The composition of the gut microbiota is influenced by host genetics, the environment and diet; changes in these factors can disrupt intestinal homeostasis and lead to pathologies such as inflammatory bowel disease (IBD). Reporting in Nature Medicine, Lamas et al. show that mice lacking caspase recruitment domain-containing protein 9 (CARD9) are more susceptible to colitis owing to having an altered microbiota that has impaired tryptophan metabolism and pro-inflammatory effects.

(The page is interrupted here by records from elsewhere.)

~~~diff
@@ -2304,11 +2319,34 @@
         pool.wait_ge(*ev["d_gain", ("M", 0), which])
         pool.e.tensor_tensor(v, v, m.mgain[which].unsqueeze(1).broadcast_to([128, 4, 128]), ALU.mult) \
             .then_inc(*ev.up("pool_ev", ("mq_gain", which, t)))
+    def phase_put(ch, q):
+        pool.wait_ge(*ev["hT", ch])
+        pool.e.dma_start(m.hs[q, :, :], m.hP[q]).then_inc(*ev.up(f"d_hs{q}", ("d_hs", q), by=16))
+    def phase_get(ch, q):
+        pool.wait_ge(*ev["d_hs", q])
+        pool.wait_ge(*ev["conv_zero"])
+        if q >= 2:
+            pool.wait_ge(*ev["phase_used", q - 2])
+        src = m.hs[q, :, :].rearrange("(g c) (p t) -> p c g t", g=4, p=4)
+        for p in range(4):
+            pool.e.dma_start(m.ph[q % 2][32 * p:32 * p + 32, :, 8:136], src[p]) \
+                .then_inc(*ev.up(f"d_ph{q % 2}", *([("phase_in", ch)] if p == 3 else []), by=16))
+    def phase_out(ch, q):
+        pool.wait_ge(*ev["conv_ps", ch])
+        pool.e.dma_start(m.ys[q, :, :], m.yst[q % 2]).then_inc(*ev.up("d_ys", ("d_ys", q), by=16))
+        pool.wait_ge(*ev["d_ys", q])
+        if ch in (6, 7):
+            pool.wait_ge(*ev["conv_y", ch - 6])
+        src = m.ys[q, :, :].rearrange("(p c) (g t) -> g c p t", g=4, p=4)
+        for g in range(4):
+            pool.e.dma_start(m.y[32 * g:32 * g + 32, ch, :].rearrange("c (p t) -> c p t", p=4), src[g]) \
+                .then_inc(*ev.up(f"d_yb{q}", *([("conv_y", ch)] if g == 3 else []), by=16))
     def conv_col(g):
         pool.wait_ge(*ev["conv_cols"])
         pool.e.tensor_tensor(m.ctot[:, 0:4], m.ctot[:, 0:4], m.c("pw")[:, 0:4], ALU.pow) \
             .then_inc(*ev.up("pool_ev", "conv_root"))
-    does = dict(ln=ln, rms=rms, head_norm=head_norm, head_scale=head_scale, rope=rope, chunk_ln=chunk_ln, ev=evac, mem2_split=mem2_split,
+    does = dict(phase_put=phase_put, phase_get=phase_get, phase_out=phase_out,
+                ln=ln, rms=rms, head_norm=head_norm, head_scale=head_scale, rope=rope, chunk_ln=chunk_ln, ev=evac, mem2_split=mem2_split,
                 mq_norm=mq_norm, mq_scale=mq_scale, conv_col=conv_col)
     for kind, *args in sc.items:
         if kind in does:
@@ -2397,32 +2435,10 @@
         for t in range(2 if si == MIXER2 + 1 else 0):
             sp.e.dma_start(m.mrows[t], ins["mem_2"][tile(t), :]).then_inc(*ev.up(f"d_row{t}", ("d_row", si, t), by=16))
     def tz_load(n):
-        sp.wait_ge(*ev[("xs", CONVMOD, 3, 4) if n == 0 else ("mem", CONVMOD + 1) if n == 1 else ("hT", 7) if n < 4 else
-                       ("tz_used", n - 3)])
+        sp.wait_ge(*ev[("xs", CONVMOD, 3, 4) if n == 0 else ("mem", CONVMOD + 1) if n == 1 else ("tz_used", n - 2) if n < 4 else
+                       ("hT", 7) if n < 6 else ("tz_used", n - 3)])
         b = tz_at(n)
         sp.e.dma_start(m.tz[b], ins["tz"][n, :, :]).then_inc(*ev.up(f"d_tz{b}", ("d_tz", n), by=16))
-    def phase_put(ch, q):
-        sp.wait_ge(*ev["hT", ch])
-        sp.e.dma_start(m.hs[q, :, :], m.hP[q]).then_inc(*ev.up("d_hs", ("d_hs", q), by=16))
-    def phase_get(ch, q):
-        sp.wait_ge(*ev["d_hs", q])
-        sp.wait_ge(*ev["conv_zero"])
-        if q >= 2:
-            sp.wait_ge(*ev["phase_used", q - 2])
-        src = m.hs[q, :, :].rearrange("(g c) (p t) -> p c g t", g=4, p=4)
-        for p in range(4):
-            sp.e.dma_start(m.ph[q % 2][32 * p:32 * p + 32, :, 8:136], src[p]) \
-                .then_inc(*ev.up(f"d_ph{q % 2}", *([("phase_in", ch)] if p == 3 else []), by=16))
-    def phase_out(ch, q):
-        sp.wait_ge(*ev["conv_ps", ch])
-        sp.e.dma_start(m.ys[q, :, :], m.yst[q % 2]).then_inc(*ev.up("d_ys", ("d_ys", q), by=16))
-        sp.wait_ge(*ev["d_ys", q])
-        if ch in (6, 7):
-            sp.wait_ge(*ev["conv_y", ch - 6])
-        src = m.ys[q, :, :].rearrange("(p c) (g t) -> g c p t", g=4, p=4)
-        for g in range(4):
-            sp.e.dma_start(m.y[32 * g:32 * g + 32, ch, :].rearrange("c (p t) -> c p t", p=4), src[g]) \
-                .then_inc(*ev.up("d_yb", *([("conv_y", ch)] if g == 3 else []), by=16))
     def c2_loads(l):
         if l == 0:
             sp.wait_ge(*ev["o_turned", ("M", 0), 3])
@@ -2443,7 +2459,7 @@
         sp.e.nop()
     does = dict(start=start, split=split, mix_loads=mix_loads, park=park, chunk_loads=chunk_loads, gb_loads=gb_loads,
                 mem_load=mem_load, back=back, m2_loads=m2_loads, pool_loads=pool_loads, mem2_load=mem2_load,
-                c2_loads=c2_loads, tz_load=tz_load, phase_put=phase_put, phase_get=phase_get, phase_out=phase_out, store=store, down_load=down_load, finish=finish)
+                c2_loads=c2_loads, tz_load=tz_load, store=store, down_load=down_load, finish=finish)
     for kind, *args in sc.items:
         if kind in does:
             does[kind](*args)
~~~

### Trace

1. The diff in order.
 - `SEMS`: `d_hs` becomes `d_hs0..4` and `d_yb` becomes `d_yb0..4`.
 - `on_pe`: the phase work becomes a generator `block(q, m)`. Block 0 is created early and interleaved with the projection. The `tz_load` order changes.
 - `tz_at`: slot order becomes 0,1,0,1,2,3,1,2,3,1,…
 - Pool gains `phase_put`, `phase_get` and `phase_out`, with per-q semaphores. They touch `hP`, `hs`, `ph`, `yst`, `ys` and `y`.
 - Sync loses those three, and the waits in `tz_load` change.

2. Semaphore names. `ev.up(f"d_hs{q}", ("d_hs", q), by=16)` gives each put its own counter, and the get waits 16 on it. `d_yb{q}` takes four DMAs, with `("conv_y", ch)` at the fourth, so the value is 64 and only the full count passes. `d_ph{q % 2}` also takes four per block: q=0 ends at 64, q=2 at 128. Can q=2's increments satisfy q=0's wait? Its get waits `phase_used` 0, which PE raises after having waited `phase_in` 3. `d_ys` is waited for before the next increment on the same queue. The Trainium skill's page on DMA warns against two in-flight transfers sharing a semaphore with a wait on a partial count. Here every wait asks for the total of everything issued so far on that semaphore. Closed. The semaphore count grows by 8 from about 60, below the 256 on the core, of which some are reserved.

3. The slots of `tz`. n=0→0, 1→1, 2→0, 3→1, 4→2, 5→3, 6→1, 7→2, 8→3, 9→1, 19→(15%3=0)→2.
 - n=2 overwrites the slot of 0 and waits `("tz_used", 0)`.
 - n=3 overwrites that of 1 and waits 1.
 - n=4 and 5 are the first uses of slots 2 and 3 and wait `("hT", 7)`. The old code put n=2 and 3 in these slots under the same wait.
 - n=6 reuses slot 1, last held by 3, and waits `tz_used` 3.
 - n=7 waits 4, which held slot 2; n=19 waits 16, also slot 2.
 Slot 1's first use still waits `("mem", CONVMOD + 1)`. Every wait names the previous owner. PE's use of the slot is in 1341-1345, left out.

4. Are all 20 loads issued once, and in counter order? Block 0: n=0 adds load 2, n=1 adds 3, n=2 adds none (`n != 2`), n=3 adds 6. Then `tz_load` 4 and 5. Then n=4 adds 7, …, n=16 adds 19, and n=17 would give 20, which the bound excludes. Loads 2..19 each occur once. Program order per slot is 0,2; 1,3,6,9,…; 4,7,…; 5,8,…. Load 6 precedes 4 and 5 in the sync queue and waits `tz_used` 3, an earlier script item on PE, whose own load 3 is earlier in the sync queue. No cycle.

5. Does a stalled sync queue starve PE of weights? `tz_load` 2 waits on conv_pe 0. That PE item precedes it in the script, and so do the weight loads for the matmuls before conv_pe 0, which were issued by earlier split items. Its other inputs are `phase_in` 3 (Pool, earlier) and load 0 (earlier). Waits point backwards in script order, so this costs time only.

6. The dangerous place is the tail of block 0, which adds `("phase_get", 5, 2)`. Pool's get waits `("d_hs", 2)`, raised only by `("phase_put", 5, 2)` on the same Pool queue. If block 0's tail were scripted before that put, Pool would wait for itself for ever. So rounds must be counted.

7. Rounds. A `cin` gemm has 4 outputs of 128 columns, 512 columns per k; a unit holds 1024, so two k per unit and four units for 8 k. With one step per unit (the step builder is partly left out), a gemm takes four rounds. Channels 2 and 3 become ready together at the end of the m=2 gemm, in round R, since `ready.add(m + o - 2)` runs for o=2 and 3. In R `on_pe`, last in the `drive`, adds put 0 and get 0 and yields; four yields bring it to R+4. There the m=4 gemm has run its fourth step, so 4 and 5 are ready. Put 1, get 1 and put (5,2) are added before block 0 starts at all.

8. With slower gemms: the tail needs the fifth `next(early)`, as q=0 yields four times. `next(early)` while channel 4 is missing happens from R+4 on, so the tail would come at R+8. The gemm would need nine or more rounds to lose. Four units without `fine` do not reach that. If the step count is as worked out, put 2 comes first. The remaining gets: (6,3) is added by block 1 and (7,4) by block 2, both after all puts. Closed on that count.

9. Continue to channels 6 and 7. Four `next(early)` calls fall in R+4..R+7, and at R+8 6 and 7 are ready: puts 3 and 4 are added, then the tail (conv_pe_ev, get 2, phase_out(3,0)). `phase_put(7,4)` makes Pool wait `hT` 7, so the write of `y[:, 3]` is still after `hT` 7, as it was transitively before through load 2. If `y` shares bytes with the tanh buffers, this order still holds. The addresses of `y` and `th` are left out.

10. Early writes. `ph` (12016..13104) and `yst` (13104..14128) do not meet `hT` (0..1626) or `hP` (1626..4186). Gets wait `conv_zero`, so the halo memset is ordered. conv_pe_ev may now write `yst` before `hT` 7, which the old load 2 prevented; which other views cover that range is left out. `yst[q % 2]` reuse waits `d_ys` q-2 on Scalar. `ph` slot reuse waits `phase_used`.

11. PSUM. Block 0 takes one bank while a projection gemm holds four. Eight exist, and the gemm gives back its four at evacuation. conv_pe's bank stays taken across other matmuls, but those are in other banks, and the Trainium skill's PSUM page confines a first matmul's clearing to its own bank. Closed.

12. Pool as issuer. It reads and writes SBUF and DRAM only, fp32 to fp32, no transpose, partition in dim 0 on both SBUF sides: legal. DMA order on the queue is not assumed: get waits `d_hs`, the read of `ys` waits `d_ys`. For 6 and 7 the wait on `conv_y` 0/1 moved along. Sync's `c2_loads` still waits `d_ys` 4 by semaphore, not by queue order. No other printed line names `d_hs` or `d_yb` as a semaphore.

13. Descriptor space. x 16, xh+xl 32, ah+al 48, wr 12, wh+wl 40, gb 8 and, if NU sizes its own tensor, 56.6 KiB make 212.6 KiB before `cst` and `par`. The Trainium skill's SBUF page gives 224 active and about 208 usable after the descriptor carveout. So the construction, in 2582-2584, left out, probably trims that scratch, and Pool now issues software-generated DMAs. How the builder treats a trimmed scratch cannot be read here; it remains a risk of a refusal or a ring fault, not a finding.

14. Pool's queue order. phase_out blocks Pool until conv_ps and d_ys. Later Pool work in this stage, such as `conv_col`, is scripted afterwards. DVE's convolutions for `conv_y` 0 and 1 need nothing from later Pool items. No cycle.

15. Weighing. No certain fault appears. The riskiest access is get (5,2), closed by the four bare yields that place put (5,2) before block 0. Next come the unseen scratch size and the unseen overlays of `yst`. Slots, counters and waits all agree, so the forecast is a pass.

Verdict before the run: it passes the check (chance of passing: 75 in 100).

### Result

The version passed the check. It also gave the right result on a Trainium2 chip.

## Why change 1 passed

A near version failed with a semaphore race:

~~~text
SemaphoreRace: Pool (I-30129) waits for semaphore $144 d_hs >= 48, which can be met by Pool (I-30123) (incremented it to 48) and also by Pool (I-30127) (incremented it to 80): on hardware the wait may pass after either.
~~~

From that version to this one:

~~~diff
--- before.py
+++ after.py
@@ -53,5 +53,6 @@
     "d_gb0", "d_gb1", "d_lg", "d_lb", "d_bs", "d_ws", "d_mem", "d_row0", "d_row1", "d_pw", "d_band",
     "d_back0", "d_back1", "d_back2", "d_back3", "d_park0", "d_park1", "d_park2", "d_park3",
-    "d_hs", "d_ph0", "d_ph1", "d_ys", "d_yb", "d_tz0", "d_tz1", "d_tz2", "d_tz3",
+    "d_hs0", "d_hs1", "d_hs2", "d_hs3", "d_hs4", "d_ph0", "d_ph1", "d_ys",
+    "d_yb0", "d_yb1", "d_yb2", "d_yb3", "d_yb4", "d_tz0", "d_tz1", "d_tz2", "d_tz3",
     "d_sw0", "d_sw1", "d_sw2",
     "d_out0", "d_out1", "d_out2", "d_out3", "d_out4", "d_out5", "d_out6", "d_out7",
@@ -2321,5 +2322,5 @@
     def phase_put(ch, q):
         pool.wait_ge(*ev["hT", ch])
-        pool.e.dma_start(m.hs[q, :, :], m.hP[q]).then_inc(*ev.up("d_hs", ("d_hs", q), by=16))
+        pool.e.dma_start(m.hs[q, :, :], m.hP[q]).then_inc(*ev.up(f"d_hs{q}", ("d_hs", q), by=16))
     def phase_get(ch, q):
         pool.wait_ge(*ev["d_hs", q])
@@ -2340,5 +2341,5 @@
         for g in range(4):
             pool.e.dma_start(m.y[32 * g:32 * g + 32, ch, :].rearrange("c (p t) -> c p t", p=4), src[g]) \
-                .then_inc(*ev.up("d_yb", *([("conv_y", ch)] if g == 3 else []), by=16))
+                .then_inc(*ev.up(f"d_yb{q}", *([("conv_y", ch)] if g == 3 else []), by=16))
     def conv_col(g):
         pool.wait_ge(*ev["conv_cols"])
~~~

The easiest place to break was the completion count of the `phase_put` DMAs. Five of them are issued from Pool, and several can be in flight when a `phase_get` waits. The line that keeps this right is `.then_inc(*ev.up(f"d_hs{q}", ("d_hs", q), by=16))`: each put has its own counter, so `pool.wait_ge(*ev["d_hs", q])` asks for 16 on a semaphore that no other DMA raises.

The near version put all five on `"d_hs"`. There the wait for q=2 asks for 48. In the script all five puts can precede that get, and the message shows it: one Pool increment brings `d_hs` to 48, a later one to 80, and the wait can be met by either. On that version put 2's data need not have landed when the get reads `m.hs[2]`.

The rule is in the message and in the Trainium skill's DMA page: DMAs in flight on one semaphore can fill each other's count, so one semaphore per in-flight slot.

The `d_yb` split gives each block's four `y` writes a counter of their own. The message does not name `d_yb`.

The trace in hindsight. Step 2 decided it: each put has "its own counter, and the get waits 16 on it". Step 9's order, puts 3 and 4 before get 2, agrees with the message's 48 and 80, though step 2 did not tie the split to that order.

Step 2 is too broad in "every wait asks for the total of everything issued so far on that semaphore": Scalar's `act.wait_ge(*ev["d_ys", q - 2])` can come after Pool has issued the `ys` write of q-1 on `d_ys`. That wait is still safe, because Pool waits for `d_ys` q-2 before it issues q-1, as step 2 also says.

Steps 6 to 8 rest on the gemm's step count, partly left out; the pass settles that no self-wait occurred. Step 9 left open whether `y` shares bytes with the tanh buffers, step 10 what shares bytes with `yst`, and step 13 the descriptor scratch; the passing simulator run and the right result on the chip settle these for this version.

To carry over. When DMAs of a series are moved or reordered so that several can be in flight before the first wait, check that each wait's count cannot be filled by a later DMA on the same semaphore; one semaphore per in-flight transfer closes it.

Credit: Cultura Creative (RF)/Alamy

Mice lacking CARD9 have previously been shown to be more susceptible to colitis due to defective interleukin-22 (IL-22) activation. Furthermore, tryptophan metabolites generated by the microbiota can modulate the production of IL-22, which is known to be important for intestinal homeostasis. Here, the interaction between CARD9, the microbiota and tryptophan in intestinal homeostasis was investigated.

The authors compared the colon transcriptomes of Card9−/− and wild-type mice in response to dextran sodium sulfate (DSS)-induced colitis; in this model, Card9−/− mice are known to have impaired intestinal healing. During the recovery period, these mice showed decreased expression of molecules involved in epithelial cell proliferation, Il22 and the IL-22-regulated genes Reg3g and Reg3b (encoding regenerating islet-derived 3γ (REG3γ) and REG3β, respectively). Thus, CARD9 and IL-22 seem to have a role in mediating recovery from DSS-induced colitis.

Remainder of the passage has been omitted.